Look, guys. You’re both sort of right. Windows can run some Windows 1.0 apps, but it needs a lot of help. Windows has changed tremendously from Windows 1.0. Windows XP only runs 16 bit apps (and even some Win32 (i.e. Win9X) apps) because it included a backwards compatibility layer. And now, Windows 7 requires a full-out emulator/virtualization environment to run some Windows XP apps.
Windows 1 and 2 both require you to convert the resource data into a Windows 3.x format. And Windows 1 apps require you to change their header to tell Windows that it is a 2.x file. And even then, some programs don’t work correctly. PAINT can’t display dialog boxes.
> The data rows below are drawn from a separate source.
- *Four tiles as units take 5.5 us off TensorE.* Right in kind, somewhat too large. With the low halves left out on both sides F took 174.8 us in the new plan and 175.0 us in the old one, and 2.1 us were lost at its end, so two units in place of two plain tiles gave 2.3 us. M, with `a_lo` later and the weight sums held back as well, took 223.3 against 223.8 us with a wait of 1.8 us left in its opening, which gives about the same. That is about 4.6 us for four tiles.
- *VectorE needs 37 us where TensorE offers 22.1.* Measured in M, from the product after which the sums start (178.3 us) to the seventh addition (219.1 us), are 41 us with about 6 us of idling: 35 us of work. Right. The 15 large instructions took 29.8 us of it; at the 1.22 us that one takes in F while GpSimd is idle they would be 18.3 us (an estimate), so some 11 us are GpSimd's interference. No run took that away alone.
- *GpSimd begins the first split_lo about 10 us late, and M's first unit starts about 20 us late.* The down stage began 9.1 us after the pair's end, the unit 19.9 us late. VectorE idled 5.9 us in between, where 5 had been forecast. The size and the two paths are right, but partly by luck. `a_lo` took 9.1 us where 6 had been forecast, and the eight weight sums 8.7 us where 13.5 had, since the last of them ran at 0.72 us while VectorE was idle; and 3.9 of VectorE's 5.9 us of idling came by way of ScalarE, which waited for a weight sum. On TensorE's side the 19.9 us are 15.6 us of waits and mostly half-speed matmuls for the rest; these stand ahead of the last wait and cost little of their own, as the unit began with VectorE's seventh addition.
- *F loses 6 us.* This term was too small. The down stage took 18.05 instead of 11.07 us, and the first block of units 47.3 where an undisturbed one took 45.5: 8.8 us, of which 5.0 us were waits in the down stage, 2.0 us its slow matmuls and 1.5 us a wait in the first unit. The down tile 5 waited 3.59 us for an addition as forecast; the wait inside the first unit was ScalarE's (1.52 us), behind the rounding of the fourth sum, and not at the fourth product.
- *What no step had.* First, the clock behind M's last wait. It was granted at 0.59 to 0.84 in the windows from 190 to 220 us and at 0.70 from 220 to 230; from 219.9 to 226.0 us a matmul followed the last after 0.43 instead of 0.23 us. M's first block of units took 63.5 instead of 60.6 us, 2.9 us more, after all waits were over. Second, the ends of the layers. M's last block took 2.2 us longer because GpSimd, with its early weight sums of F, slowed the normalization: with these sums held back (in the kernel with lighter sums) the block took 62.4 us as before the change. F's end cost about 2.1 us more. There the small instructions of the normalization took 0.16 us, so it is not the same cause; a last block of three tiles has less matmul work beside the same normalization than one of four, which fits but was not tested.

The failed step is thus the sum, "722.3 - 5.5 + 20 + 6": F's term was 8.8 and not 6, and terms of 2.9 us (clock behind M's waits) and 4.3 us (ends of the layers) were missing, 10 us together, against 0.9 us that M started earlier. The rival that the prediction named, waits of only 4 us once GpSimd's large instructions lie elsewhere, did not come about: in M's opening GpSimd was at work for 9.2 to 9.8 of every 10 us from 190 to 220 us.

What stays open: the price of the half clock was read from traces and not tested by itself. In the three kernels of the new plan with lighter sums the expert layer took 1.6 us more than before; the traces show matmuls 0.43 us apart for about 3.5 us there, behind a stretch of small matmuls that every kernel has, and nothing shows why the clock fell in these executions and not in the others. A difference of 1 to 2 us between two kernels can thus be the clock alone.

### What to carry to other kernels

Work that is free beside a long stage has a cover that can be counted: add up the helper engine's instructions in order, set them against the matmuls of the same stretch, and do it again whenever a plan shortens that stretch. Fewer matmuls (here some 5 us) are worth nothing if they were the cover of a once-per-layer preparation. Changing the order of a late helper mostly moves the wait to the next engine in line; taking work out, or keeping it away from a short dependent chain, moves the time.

And MIcrosoft Executive can’t run at all.
So, yeah, with a little tweaking, you can get Windows 1 apps to run on XP, and, I assume, using XP Mode on Windows 7. But that’s a far cry from saying they are the same.
Even with your clarification, the statement “between different versions of Windows, you essentially need to rewrite most of the code base” is wildly off the mark.
I was going to say that people don’t want innovation as long as they’ve got something up to the level of Windows XP or better.
Thats an odd thing to say. How did we know we wanted XP when we were using DOS? We didnt. OS designers keep anticipating future needs, innovating, etc. In 10 years you wouldnt touch XP with a ten foot pole and someone else will say the same thing about Windows 12. Heck, I dont like using XP now. Running admin 24/7 isnt good for anyone and user-level general use is much, much better in Vista/7 with the UAC. The OS world is ever changing, as well as the applications word, the hardware world, the networking world, etc.
There is no perfect OS or perfect architecture. Heck, look at how the new, and by new I mean 4 or 5 year old, multicore chips surprised everyone. Very few apps do native multithreading and we’re only starting to see this in the browser world with Chrome and in the gaming world with some recent releases. The SSD revolution had begun and only Win7 supports the TRIM command. Support for RAM drives has always been poor. The Microsoft people are still trying to figure out how to secure an OS which gives admin rights to end users who will click on anything. We’re still trying to get some kind 3D glasses standard protocols for games. We still use aging filesystems like HFS+, NTFS, EXT3. Boot times are still long. Disk fail prediction is terrible. etc.
There’s lots of room for improvement over the latest linux distros, win7, and OSX. Lots. Win95 users didnt know they needed a firewall, protected memory, standby, etc.
Maybe Steve Jobs is just really afraid of doing an overly ambitious project.
I mean, that’s not unreasonable. Think of grandiose Apple OSes being abandoned one after another during the 90s before even version 1. Microsoft abandoned an OS too, just now during the years between XP and Vista (and of course Vista itself may be said to be an example).
Lots of stuff is going to change whether Jobs wants it or not. It happened before.
As far as I can see, the introduction of the internet as a general user resource forced Apple and Microsoft both to work bloody hard to get their OS up to scratch. A connected OS basically means you have to have strong protection of processes, in the areas of security/permissions and in the scheduling mechanism. Neither OS9 or Windows 9x and earlier were capable of doing that.
Apple chose a unix core probably because unix was a completely well proven system in exactly what was required. Reliable full multitasking, networked, multi-user systems is what unix was good at. Unix isn’t rocket science by a long shot, but it sure works, and you can get plenty of developers who understand it. Putting a nice bit of gloss on top is what Apple is good at, and they’re not afraid of forcing developers to follow their lead - for which I give Jobs credit.
What’s interesting right now is many-core machines and distributed systems. In my area of web applications the interest in getting the best out of both is increasing every day, and though traditional multi-threading apps will probably hold out on the desktop for maybe a decade or so, but everybody who’s working on servers can see that it won’t last. What’s needed is a real distributed system. I don’t know if that will result in a completely different OS, or if we’ll see more systems like Erlang/OTP build on top of fairly generic, bare bones OS’s (which Unix certainly can be).
Anyway, choosing a Unix as the base of the OS was absolutely the right decision at the right time for Apple. I know you don’t like OSX, but hell, the sheer amount of stuff that’s been ported from other Unices just because it’s so damn easy is staggering. There’s no way that would have happened if they’d written their own “state of the art” OS in 1999.